Per quanto sia desiderabile, è difficile giustificare il costo di un oscilloscopio con ingressi elettricamente isolati per un semplice utilizzo personale. Anche le sonde differenziali, che consentono entro certi limiti la misura di tensioni senza necessitare di un riferimento verso massa, comportano spesso un costo per l'utente privato addirittura superiore a quello dell'oscilloscopio stesso. Cosa possiamo allora fare se, per ragioni di sicurezza o per la natura specifica di una particolare applicazione, siamo costretti ad utilizzare delle sonde isolate? Scopriamolo insieme con il progetto descritto nell'articolo.
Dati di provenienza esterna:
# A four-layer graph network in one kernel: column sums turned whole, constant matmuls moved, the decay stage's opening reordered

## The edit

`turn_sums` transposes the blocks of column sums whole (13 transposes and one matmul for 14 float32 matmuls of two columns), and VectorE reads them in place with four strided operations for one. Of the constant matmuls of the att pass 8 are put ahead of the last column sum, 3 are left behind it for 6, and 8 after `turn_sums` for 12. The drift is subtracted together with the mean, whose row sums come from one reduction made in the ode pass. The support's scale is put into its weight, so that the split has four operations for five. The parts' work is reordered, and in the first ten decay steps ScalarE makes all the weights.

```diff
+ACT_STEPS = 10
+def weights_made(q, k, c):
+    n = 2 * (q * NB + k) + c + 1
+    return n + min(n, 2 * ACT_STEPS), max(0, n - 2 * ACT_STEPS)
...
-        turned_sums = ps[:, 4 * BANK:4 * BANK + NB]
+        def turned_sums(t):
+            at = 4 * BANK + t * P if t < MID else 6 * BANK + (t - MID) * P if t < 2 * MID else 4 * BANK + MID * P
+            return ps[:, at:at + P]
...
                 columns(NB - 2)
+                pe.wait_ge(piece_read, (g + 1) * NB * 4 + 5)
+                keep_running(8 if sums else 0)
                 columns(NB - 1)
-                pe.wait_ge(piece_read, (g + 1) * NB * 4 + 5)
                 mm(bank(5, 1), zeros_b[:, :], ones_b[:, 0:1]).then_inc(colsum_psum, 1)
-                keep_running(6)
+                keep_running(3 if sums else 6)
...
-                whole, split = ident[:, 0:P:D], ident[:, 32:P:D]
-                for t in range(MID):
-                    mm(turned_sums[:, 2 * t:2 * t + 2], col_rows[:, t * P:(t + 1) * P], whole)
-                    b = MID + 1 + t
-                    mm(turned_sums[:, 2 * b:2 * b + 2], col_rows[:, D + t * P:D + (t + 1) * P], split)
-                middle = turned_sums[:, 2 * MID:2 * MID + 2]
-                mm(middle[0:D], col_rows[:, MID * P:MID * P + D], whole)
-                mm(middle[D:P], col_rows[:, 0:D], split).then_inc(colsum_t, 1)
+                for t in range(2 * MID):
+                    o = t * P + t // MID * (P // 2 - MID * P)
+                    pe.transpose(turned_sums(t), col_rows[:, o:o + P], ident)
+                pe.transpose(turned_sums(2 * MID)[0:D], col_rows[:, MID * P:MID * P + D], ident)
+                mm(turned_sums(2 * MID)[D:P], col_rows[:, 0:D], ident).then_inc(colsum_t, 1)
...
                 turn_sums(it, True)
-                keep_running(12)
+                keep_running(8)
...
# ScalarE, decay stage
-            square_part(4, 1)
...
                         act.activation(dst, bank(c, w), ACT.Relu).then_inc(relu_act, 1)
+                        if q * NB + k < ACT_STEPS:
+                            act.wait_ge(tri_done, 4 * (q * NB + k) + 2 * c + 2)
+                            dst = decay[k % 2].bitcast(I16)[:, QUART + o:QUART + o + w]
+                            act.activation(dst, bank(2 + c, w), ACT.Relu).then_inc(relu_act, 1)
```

Trasformatori di isolamento

Un metodo molto utilizzato, nonchè relativamente economico, è quello di collegare l'oscilloscopio alla linea di rete alternata tramite un trasformatore di isolamento. In questo modo si esclude il filo protettivo di terra, eliminando il pericolo che un qualunque circuito venga collegato verso terra quando si collega la sonda. Ogni possibile rischio di corto circuito e possibile distruzione del circuito viene così eliminato. Tuttavia, un rischio evidente rimane, poichè i terminali della sonda potrebbero caricarsi a un potenziale elevato (ad esempio quello della linea di alimentazione alternata), mettendo a rischio l'incolumità di parti vitali dell'oscilloscopio. In particolare, i connettori BNC dei canali non utilizzati potrebbero essere interessati da questo fenomeno (e questi connettori, non protetti, potrebbero venire toccati accidentalmente). Quando si collegano infatti più sonde, anche queste possono diventare attive, e andrebbero quindi sistemate in modo tale da evitare ogni contatto accidentale con le stesse. Nel caso peggiore, queste sonde potrebbero essere collegate ad altri punti del circuito sotto misura, e provocare il corto circuito del trasformatore di isolamento. Per le ragioni menzionate in precedenza, il metodo basato sull'utilizzo del trasformatore di isolamento è affidabile solo per eseguire misure elettricamente isolate con un singolo canale, e solo in presenza di basse tensioni. Se si utilizzano due canali, con la maggiorparte degli oscilloscopi è possibile, in linea di principio, eseguire delle misure differenziali (ad esempio il canale 1 meno il canale 2), ma i collegamenti di ingresso dei canali pongono delle serie limitazioni, quali ad esempio il modo di reiezione comune. Ne consegue che il metodo del trasformatore di isolamento non dovrebbe rappresentare la prima scelta quando lo sperimentatore si accinge ad eseguire misure con alte tensioni.

Sonde differenziali

Le sonde differenziali rappresentano la seconda alternativa, in ordine di costo, adottabile per eseguire delle misure senza riferimento verso massa. L'immagine di Figura 1 mostra proprio lo schema di una tipica sonda differenziale. Il collegamento di ingresso consiste in un partitore di tensione (resistenze serie con valore elevato) su ciascuno degli ingressi positivo e negativo, insieme a una resistenza di valore più basso in parallelo con l'ingresso dell'amplificatore operazionale. Il collegamento di alta impedenza con gli ingressi assicura che, anche con elevati offset di tensione, soltanto una corrente molto piccola potrà scorrere attraverso le resistenze serie. Poichè in genere l'offset è lo stesso per entrambi gli ingressi, la differenza di tensione non disturba l'amplificatore operazionale. Il fattore limitante è in questo caso rappresentato dalla soppressione in modo comune dell'amplificatore operazionale, in quanto al crescere degli offset di tensione il range di reiezione in modo comune viene prima o poi superato. In ogni caso, il limite è rappresentato dalla tensione di alimentazione dell'amplificatore operazionale. A livello pratico, questi ultimi sono spesso alimentati con una tensione di ±4,5 V prodotta da batterie a 9V di tipo 6F22 (formato PP3). Conseguentemente, con un partitore di tensione di 10:1, la massima tensione che si può applicare agli ingressi del probe sarà pari a ±45 V. Aumentando il valore del partitore fino al rapporto 100:1, si potrebbe teoricamente arrivare a tensioni pari a ±450 V, e [...]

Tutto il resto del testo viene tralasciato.